Here are two of the contigs that Minimus2 created. This is "simple" output.
36825 ? m120420_041440_00121_c100324062550000001523016709061295_s1_p0/22059/0_3066.0_1039 1 0
36825 ? contig_70973 1 914
36825 ? m120422_031512_00121_c100323202550000001523016709061207_s1_p0/12531/0_4737.0_538 1 1584
66351 ? contig_138253 0 0
66351 ? m120419_080401_00121_c100323892550000001523016709061236_s2_p0/14792/0_3234.0_929 1 1086
66351 ? m120316_063132_00121_c100309582550000001523013008061204_s2_p0/76180/0_1450.0_1200 1 2209
Each has only two megareads, and these from the short ends of the lists. All the others seen in the lastal output landed in s1_s2.singletons.
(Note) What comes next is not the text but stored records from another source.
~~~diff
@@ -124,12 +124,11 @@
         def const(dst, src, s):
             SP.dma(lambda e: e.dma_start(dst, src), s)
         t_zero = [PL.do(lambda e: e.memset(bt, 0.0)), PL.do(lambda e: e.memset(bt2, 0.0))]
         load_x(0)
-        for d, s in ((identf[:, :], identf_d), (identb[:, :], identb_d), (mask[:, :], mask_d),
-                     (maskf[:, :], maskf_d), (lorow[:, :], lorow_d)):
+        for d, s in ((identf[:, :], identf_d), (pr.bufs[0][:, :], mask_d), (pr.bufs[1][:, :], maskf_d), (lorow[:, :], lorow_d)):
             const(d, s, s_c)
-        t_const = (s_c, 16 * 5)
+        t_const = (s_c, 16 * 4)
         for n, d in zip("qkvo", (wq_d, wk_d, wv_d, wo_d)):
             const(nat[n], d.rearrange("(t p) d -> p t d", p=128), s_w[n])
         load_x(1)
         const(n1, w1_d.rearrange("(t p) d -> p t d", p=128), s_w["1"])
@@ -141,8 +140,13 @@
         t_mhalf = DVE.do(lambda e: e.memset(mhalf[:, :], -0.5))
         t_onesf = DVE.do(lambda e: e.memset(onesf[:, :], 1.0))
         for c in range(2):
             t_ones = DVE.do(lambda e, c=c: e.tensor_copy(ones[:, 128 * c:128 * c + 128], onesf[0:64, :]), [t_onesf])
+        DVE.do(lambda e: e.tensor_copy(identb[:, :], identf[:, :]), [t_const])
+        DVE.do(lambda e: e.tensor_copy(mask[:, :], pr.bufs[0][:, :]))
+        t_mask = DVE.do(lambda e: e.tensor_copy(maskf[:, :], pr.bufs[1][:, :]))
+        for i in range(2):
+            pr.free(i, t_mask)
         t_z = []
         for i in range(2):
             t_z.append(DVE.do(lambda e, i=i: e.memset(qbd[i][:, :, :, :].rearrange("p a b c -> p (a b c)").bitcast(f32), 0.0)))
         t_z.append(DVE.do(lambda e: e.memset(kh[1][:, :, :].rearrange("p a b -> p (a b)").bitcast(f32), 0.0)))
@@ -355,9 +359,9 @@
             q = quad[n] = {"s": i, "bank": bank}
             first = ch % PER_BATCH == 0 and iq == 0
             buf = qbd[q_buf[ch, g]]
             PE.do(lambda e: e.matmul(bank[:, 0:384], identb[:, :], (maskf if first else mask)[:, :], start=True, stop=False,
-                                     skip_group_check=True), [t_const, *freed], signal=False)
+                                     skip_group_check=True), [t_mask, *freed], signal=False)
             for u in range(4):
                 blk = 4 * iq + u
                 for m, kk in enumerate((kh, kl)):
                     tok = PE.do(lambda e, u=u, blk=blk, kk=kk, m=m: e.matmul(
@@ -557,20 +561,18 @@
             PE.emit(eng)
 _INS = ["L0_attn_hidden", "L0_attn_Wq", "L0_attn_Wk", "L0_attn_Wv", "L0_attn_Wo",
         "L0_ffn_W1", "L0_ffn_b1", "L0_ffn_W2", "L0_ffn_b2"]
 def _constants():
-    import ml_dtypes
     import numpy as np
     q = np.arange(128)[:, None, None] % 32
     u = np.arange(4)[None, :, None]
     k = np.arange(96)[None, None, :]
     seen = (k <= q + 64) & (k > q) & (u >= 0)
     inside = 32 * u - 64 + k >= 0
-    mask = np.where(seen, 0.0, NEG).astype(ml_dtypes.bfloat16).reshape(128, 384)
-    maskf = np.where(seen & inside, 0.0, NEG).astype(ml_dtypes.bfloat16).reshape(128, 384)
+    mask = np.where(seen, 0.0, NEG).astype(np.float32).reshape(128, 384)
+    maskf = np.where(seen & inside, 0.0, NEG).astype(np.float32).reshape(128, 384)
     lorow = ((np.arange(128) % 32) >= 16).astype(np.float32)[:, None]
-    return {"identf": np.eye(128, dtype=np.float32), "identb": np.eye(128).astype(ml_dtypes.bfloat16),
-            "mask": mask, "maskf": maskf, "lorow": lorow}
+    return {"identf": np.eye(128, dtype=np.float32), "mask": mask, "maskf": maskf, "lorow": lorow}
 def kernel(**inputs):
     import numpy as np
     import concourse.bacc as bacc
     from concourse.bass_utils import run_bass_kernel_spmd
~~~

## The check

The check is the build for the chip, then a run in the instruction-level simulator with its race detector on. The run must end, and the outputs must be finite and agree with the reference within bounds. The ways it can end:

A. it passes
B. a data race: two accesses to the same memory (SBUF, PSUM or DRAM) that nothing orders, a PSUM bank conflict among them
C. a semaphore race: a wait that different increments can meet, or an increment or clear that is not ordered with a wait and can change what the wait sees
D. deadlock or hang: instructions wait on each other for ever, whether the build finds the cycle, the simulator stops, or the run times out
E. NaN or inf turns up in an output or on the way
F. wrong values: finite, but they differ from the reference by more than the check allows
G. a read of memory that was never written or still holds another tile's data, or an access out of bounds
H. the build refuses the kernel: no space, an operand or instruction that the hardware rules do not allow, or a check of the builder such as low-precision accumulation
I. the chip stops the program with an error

The first, longest match (cell 53071) was in position 1055895 in s1_s2.fasta. The expected perfect matches are present in the counts, ovl, and OVL files. These are the s1_s2.ovl lines, for instance:
70973 1055895 N -1780 -670 2456 100.00
138253 1055895 N 3634 3098 1138 100.00
Then tigger runs and the trail is lost, with 1055895 not appearing in any of the log files.
I thought perhaps some of the 6 in the first lastal list might have mismatches against each other where they overlapped. So they were extracted and the full 6 x 6 comparison run with blastn. Where there were overlaps they were 100%, no mismatches, no indels.
So I am at a loss. Why would Minimus2 drop the large perfect reads which should have linked those two contigs. More to the point, how does one force it to "not do that"?
Thanks.
I don't think this is related, but between writing the *contig and *singletons files AMOS overwrote the original *.fasta file. The new one has only 297665 entries, named >1 to >297665. So it is probably a good idea to keep a differently named copy of the input file if it is at all difficult to assemble.